Нищий рассмеялся. Обернулся, протянул обе ладони вперед. Пустые. Шевельнул ими – наполнились монетками, разными. Ссыпал из правой руки в левую, встряхнул кисти – пусто. Выудил из-за пояса золотой, подбросил и чуть поклонился. Мужчину позабавила радость князя ар-Рафта, топочущего и булькающего, искренне восхищающегося, как малое дитя.
– А ещё поглядеть? – попросил Юта. – Я завтра иду в трактир, кушать магру. Приходи… просто посидим. Это знаешь, где? Возле…
– Знаю, – отозвался нищий. – Как-никак, я помощник новому старосте, не последний человек в слободе. Чудной ты князь. Куха посадил под замок за сущую безделицу. Меня за стол тащишь и вовсе без повода. Интересно с тобой. Приду. За всю жизнь никто в трактир просто так не звал… – Нищий глянул на дверь запертого дома. – Этого выра не ждите. Не живет он здесь. Мы поспрашивали своих, уже месяц в доме пусто. Кажется, он тут и появлялся один раз, когда оплатил домик.
Нищий еще раз кивнул, тронул пальцами край шляпы и пошёл прочь. Не удержался, снова подкинул на ладони монетку, радуя Юту. Князь вздохнул, помахал рукой вслед новому знакомому. Обернулся всем телом к Михру. Забрал у него из рук Ютти, погладил, посадил на порог перед запертой дверью.
– Всё равно запах может быть. Вдруг приходил, а они не заметили.
Пёс покрутился, тщательно принюхиваясь. Глянул на хозяина, сел, почесал лапой за ухом. Ничего тут нет, – говорил он всем своим видом. Юта не оспорил, забрал собаку на руки и пошёл к причалу.
– Ар-клари, почему у тебя дознание поставлено хуже, чем у нищих? – княжески обиженным тоном спросил он. – Мы бегаем, как… как собаки! Ловкач сидит сиднем и всё знает.
– Ловкач работает на меня, осведомители всегда помогают охране. А мы бегаем, потому что убит выр, – грустно отозвался Михр. – Мы не можем озвучить ни единого подозрения. Мы часто не в силах привлечь людей, не объясняя им ничего. И вдобавок подставляя под удар. Помнишь, как слуги ар-Багга чуть не смяли оцепление возле трупа? Нас прикрывает сам Шрон. Прочих он не прикроет. Нам, кстати, надо спешить. До бухты Счастливой Монеты на лодке…

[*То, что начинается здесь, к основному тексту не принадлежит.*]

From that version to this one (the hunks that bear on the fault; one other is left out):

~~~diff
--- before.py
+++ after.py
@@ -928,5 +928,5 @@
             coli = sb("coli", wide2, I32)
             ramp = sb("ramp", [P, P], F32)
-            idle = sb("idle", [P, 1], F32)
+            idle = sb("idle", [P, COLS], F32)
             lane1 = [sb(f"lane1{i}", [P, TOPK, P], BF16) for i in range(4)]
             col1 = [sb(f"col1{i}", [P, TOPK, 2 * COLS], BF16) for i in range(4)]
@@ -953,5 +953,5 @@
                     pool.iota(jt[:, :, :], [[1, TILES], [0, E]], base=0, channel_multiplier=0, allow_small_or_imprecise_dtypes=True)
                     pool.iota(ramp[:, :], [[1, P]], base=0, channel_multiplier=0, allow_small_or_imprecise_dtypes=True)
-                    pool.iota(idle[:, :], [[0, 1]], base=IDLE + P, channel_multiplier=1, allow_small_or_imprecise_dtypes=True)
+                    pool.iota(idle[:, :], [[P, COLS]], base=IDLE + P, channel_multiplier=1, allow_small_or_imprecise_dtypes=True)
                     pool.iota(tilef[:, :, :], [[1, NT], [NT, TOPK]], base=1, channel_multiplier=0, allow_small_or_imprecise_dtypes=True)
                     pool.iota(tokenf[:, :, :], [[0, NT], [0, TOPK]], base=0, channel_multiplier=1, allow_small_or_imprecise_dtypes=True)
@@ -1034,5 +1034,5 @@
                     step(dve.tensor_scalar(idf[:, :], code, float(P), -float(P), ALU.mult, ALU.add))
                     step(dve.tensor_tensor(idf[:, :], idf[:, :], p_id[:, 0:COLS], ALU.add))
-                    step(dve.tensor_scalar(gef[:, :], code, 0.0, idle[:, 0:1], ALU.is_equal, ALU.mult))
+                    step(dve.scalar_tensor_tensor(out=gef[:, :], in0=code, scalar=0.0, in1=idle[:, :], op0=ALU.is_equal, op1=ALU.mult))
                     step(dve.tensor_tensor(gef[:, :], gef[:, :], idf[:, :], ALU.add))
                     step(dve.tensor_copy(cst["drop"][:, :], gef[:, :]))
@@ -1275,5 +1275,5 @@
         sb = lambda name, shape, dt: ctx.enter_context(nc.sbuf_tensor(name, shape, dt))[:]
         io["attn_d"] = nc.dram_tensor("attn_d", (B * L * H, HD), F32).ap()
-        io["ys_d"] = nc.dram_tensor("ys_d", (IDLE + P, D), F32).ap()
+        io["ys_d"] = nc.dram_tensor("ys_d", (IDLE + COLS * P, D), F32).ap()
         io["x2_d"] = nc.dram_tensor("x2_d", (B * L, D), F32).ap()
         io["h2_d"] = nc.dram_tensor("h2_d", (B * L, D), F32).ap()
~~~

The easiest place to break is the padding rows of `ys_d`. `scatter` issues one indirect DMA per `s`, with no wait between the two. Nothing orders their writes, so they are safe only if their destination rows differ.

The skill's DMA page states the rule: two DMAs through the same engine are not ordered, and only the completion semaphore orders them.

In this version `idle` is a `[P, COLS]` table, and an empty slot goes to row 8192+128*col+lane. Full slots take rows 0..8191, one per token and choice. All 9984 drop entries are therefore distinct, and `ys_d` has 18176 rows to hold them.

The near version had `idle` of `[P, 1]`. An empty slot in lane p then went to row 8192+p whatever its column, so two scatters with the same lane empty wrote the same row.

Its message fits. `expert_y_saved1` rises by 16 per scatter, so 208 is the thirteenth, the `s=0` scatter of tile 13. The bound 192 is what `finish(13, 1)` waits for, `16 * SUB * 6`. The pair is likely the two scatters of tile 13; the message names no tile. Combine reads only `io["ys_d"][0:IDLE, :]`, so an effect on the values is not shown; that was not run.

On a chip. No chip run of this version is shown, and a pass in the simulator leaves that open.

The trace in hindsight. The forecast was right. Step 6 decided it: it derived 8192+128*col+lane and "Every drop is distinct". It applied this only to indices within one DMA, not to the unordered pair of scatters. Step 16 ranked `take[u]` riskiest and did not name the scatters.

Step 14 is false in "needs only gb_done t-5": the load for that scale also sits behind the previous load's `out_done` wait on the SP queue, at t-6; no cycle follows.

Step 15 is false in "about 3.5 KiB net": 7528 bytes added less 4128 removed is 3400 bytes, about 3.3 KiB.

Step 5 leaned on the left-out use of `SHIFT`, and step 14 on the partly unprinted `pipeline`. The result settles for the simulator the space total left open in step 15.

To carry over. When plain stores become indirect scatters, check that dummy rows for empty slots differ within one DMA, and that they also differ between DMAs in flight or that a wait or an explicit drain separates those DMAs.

– Лодка пойдет следом, в отдалении. Она повезет Ютти. Ты нырнёшь. Ты уже пробовал? Иначе нам не подобраться незаметно.
– По воде – к выру?
– Давай думать. Там будут дети. Так? – Уточнил Юта. – Много тропок в бухту? Я сразу подумал про одну. Это было бы удобно для плохого дела. Занять тропку. Люди от боевого выра не уплывут, не спасутся. Эгра от детей не уплывет, не сможет бросить их. Правильно я думаю?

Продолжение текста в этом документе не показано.